S: You’re very perceptive. When we did our focus groups, we spent a huge amount of time talking about academics and academic pressure. There are weighted grades, AP, and differentiated or IB programs. They’re doing four and five hours of homework a night. When I think back to being a student, I was a good student. I did homework. I did theatre, and I did environmental club, and I spent a lot of time with my friends. Being social was probably my number one priority. For a lot of the girls that we talked to, they are eyes-on-the-prize focused on getting into the right college.

What can parents take away from this book? What can they do to support their teenage daughters?

S: I think it’s really important that parents demystify themselves around social media and the online world.

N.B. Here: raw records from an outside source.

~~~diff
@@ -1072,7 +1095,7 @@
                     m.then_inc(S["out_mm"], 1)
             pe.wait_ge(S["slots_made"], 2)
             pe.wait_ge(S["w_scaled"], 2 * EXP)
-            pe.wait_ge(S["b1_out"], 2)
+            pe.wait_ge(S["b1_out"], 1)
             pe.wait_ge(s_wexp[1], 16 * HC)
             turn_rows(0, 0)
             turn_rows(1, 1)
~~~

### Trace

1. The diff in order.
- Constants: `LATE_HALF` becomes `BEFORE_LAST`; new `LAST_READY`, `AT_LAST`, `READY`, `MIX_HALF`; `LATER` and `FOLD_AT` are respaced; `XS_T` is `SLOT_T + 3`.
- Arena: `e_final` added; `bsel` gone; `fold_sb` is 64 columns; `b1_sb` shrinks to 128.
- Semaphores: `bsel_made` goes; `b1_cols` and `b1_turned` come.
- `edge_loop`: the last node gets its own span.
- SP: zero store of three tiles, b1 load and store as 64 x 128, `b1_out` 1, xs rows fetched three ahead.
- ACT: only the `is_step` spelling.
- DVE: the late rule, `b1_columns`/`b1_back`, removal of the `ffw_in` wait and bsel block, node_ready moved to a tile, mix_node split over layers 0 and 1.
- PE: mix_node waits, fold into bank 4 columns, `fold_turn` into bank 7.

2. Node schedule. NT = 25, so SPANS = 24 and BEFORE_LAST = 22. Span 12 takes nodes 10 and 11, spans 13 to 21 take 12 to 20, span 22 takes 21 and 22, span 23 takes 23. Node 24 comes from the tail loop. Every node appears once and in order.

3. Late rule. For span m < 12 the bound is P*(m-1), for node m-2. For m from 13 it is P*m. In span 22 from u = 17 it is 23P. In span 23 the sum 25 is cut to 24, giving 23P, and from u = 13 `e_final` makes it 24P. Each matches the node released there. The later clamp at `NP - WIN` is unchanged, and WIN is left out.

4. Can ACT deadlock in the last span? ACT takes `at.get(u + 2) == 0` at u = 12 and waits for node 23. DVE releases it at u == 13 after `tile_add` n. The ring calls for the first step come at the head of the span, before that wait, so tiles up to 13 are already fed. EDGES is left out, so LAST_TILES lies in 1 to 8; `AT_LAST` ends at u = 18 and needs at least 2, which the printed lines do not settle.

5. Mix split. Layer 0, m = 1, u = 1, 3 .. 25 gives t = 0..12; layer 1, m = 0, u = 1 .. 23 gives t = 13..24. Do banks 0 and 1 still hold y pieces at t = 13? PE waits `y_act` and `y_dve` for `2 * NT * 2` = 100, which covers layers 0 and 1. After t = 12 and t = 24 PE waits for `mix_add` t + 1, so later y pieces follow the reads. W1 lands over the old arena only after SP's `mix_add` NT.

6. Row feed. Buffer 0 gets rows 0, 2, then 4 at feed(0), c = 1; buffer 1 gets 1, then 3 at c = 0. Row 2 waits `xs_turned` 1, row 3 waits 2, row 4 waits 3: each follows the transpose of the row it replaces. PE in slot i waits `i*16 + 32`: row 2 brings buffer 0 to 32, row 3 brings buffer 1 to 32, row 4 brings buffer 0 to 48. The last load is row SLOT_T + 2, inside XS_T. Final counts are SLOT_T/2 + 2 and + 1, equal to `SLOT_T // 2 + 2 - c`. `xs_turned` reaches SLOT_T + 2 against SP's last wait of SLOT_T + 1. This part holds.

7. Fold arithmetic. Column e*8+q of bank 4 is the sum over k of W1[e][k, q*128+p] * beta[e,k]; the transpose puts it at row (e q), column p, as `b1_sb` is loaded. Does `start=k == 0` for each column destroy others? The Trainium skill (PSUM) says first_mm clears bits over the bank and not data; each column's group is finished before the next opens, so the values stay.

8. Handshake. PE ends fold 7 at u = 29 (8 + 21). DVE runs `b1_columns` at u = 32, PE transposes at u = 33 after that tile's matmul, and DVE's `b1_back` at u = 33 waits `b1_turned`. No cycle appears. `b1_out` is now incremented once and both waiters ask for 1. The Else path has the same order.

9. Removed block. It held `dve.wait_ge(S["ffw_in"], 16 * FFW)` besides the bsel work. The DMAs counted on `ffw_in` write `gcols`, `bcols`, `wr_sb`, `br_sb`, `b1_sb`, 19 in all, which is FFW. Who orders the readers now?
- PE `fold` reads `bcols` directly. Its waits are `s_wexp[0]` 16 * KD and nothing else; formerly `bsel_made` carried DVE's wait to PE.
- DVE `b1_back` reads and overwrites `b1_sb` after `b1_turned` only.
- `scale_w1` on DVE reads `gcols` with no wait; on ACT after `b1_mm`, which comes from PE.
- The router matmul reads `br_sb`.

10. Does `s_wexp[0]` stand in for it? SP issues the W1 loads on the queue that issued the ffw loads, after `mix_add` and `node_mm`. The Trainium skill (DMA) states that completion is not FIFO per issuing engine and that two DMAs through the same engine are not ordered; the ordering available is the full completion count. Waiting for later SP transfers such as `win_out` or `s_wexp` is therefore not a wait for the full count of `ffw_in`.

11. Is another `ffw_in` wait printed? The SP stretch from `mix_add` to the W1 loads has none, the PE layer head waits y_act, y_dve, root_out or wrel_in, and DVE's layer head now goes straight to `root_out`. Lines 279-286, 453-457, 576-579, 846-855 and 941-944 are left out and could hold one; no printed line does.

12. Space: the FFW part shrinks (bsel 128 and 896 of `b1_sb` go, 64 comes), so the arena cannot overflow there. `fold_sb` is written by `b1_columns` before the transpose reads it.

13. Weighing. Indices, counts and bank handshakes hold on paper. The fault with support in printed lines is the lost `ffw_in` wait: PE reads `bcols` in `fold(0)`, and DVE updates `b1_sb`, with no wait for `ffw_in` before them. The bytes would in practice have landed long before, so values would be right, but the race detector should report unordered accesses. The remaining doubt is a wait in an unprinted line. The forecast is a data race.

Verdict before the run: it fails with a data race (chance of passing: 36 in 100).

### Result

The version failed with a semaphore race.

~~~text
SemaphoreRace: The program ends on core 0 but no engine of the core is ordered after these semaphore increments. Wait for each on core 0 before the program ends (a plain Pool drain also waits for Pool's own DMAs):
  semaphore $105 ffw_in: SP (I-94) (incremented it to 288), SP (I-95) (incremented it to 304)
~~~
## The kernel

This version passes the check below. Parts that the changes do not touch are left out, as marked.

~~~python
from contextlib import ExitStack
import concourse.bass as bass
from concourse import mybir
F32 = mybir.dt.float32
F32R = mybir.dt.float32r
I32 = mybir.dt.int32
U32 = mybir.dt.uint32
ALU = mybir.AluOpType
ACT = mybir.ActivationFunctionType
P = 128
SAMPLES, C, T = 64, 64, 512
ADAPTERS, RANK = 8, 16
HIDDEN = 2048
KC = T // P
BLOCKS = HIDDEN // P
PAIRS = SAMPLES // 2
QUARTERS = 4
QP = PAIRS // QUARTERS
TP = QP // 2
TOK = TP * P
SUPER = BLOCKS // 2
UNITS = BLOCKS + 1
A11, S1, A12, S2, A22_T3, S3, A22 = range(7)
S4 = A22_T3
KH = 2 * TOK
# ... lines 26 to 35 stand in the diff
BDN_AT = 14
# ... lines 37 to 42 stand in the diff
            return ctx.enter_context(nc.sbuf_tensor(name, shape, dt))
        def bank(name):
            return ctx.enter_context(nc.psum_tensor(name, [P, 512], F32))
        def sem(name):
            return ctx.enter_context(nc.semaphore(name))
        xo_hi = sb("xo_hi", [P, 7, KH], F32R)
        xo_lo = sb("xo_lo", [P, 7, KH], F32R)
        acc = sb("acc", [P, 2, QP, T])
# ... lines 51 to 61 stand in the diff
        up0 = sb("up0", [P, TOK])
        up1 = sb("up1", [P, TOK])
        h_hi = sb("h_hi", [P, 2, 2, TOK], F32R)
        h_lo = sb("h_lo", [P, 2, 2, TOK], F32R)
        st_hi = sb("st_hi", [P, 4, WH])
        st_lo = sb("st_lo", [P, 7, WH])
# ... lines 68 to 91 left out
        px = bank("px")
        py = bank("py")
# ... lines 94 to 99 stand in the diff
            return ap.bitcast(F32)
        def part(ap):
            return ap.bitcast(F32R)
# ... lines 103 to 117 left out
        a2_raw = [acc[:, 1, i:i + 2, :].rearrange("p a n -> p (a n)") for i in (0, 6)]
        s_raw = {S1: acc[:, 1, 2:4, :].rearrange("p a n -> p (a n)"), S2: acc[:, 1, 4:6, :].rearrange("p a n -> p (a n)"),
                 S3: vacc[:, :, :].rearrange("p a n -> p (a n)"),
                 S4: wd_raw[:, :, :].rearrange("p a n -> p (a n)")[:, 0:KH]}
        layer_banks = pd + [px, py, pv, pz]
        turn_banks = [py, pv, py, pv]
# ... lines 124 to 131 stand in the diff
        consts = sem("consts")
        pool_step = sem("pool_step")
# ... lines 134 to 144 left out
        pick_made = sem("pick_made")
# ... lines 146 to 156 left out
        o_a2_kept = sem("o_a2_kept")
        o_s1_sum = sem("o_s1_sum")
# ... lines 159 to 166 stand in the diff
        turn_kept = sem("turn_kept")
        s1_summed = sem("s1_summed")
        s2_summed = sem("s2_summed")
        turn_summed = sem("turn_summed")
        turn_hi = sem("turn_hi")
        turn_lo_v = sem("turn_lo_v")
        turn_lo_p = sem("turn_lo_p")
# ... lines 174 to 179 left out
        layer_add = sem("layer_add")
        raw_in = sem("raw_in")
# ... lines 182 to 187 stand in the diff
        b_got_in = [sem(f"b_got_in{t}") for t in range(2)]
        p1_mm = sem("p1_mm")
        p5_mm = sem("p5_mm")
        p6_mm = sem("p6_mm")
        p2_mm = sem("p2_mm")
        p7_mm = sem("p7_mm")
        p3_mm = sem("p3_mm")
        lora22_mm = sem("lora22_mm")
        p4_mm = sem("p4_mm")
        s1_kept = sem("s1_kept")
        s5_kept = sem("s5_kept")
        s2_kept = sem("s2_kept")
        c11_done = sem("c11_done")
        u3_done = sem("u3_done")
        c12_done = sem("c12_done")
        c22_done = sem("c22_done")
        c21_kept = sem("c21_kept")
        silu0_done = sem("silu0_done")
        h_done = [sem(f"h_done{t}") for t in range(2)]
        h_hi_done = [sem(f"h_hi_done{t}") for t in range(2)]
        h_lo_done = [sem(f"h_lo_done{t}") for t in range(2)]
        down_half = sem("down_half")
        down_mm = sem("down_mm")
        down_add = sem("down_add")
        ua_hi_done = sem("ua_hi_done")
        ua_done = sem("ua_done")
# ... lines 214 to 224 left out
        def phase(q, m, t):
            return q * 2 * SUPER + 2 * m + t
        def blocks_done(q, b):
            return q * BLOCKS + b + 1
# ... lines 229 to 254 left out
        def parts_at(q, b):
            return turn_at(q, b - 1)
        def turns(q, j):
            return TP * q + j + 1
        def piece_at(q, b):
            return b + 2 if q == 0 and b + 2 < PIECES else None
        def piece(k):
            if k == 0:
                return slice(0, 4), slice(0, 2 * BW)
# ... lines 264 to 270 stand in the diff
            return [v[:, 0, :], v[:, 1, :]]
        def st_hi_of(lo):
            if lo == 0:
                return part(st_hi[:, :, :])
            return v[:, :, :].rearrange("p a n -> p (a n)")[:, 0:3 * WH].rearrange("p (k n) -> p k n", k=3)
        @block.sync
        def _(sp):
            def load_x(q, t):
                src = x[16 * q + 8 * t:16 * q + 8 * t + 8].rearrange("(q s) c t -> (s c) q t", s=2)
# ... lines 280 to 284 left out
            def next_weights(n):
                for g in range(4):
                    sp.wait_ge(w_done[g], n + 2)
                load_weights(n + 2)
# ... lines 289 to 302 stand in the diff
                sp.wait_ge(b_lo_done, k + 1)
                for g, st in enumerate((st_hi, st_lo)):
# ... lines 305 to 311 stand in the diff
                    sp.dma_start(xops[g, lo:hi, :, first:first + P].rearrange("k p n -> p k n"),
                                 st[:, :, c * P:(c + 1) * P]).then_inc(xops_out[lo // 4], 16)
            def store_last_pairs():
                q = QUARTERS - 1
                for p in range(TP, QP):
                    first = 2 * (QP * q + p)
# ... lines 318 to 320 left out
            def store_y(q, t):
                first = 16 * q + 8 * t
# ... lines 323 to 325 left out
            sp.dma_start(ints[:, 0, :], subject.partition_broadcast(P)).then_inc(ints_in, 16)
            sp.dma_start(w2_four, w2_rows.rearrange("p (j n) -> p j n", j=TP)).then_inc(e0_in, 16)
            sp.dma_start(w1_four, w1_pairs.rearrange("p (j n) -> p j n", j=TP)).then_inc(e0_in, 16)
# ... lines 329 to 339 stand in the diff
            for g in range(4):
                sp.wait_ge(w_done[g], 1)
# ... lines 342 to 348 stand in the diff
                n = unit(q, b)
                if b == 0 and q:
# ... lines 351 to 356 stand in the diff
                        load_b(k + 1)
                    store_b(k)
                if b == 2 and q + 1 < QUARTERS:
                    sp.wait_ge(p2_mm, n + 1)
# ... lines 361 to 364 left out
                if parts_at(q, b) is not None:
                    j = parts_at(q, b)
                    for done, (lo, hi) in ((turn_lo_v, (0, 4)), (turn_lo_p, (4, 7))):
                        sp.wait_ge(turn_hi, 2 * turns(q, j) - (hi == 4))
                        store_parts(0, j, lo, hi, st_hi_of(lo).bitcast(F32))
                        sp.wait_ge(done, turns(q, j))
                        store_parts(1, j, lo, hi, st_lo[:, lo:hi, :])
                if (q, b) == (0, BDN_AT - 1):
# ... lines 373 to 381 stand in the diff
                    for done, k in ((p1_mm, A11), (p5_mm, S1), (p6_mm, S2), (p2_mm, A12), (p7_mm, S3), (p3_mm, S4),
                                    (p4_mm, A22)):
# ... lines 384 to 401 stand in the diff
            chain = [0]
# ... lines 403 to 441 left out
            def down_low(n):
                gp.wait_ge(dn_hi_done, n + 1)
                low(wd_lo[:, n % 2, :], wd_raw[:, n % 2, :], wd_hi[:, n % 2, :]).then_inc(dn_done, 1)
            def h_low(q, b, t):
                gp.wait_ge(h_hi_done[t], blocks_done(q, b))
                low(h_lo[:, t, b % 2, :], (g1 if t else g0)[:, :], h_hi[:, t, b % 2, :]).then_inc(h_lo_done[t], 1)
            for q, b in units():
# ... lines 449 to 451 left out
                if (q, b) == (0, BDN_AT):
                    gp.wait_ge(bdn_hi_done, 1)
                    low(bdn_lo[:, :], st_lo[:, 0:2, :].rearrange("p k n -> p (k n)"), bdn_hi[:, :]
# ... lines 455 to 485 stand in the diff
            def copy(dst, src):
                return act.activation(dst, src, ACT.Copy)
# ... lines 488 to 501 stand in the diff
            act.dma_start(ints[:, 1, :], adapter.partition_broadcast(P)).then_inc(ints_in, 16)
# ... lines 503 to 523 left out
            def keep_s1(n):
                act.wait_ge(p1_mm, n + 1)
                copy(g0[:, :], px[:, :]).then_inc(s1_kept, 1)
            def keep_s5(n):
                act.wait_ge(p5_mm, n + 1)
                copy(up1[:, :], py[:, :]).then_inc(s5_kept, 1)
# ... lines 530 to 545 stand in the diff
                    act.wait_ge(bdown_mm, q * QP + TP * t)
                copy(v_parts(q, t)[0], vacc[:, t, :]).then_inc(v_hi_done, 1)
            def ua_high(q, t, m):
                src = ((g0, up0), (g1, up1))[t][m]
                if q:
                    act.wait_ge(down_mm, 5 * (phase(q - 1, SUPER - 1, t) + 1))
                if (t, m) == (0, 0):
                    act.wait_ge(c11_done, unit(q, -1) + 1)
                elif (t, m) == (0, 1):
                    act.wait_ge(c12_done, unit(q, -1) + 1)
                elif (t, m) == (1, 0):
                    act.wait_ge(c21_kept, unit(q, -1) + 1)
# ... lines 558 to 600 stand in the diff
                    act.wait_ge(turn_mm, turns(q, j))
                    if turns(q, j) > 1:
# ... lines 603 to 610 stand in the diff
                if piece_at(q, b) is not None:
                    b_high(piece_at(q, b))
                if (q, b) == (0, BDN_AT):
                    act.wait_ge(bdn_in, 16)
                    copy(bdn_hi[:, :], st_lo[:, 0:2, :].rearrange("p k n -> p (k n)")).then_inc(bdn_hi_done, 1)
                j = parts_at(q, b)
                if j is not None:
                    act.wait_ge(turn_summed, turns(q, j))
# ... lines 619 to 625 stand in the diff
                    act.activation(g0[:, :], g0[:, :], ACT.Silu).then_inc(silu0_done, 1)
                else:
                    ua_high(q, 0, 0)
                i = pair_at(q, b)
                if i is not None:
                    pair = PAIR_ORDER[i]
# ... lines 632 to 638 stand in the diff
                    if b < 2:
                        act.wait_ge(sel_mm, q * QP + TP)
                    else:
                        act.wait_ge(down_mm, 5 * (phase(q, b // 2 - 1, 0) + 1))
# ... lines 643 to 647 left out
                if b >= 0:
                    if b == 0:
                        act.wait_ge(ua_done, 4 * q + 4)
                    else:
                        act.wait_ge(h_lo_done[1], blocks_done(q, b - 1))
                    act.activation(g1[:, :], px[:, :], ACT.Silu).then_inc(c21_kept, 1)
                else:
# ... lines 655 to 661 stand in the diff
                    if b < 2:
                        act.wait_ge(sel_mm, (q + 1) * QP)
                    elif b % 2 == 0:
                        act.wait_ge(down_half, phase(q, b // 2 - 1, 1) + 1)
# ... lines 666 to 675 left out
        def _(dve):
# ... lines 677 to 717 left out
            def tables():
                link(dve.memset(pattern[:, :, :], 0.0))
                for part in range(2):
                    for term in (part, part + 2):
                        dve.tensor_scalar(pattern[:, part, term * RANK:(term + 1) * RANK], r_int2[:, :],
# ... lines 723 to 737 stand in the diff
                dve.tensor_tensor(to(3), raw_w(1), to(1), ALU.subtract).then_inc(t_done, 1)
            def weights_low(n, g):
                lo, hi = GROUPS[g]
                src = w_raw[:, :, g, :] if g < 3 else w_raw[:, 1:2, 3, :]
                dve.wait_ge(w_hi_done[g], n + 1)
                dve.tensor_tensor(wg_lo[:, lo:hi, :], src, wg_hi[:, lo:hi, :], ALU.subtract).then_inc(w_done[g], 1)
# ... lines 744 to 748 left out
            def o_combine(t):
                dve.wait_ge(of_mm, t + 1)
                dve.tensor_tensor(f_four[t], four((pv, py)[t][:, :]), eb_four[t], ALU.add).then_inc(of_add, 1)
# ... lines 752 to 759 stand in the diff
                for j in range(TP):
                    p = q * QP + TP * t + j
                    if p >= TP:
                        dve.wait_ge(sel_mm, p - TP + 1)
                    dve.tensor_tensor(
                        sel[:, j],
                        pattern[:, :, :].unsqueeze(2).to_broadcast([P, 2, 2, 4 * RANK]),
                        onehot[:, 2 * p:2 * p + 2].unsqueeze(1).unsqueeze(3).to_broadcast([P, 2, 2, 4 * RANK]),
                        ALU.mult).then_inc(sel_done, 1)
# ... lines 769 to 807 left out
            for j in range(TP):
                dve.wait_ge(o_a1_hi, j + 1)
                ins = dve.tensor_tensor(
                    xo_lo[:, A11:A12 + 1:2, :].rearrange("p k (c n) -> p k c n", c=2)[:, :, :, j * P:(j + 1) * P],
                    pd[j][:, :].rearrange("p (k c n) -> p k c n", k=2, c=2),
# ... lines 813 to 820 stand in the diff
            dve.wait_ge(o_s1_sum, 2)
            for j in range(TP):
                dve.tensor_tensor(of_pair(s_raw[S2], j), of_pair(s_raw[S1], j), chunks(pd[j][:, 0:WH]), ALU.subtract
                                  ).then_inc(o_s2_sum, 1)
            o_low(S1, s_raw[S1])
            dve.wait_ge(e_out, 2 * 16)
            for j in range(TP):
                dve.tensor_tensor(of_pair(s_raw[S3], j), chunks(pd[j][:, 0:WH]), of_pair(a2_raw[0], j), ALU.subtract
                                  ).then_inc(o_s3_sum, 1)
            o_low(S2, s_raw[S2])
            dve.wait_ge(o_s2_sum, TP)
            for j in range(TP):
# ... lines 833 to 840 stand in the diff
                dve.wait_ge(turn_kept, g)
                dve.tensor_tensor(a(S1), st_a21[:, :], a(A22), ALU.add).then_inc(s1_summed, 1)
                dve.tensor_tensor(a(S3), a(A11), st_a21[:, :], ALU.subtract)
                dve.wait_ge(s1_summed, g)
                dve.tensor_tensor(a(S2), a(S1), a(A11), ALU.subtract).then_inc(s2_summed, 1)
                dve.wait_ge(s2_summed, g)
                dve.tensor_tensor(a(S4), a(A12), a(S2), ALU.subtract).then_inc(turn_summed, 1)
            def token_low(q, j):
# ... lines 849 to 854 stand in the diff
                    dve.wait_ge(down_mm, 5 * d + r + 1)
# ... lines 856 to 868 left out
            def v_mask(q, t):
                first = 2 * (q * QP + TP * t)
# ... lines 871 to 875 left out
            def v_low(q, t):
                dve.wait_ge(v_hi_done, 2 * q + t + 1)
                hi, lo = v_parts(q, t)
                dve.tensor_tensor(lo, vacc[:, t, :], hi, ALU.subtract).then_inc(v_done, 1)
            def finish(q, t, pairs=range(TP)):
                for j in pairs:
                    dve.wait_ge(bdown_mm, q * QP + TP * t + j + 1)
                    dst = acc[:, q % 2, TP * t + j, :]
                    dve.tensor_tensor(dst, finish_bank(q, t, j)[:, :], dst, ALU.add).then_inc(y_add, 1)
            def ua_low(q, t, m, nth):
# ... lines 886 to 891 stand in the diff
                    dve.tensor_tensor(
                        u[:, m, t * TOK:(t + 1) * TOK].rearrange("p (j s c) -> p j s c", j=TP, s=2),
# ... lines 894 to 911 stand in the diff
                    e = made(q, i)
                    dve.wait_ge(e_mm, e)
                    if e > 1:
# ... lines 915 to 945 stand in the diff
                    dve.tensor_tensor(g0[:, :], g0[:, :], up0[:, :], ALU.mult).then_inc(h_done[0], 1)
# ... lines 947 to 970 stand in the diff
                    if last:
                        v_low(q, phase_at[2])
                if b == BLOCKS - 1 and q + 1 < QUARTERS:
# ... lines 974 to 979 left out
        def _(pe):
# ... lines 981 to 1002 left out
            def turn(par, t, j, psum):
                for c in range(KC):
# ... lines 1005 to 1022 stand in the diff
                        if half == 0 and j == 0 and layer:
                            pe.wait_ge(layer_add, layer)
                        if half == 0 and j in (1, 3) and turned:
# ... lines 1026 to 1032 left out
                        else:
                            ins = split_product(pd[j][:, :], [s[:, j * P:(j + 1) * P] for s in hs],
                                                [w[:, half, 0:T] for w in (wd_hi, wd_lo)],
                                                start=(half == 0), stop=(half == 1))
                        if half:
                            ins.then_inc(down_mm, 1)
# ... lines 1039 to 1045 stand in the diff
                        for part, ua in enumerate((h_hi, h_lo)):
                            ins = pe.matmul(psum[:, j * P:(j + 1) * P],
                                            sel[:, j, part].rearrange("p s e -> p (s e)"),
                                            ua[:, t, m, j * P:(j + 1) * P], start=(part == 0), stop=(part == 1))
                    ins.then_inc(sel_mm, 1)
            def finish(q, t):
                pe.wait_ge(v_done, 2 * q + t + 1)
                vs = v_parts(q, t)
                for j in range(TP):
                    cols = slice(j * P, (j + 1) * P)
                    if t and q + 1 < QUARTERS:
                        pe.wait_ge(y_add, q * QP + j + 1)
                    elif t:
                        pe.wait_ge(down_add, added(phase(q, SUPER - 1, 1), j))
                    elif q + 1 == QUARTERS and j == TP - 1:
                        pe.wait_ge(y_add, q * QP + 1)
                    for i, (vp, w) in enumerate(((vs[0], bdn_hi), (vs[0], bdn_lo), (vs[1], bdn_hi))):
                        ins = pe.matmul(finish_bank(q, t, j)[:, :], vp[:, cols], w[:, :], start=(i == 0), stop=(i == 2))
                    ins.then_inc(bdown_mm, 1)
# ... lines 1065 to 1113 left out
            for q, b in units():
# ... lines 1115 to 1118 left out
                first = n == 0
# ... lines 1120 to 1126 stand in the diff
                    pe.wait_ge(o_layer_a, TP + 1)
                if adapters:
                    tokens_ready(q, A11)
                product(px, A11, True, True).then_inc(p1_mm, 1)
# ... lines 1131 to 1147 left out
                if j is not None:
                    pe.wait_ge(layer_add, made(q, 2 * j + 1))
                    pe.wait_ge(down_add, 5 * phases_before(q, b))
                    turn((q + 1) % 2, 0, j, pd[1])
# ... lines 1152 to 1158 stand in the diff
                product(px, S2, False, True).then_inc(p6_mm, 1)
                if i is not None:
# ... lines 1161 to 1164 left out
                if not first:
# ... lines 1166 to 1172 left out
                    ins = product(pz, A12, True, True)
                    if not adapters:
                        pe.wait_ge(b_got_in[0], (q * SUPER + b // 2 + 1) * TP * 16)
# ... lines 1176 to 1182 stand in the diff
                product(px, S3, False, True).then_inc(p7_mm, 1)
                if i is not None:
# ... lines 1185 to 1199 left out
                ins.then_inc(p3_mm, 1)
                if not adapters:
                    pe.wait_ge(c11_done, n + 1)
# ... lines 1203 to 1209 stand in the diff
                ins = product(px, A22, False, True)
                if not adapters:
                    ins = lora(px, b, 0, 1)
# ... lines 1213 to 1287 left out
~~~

If they have a 14-year-old girl, they need to sit with their daughter and say, “Show me what you’re doing when you’re looking at your phone. Show me how Snapchat works.” That might be awkward at first. Kids might be reticent. But the more information parents have about what their children are up to, the more that can foster good conversations and critical thinking about what you’ve seen. Especially because we spend so much time talking about the harmful effects of social media, it’s really important that parents actually know what that term means, and what their children are exposed to.

M: The main thing I would go back to is that business of connecting. There are so many disconnections now if you’re online a lot — from the natural world; from your own body; from books, music, creativity. So I like anything that connects teenagers to real life. Not virtual life. Real life. For example, yoga classes are great. Meditation is great for developing a sense of self. Family reunions are great. I like the idea of making sure that girls are learning the living skills that they need to learn on their own. That’s just about teaching them basic things: cooking, gardening, driving, how to open a bank account.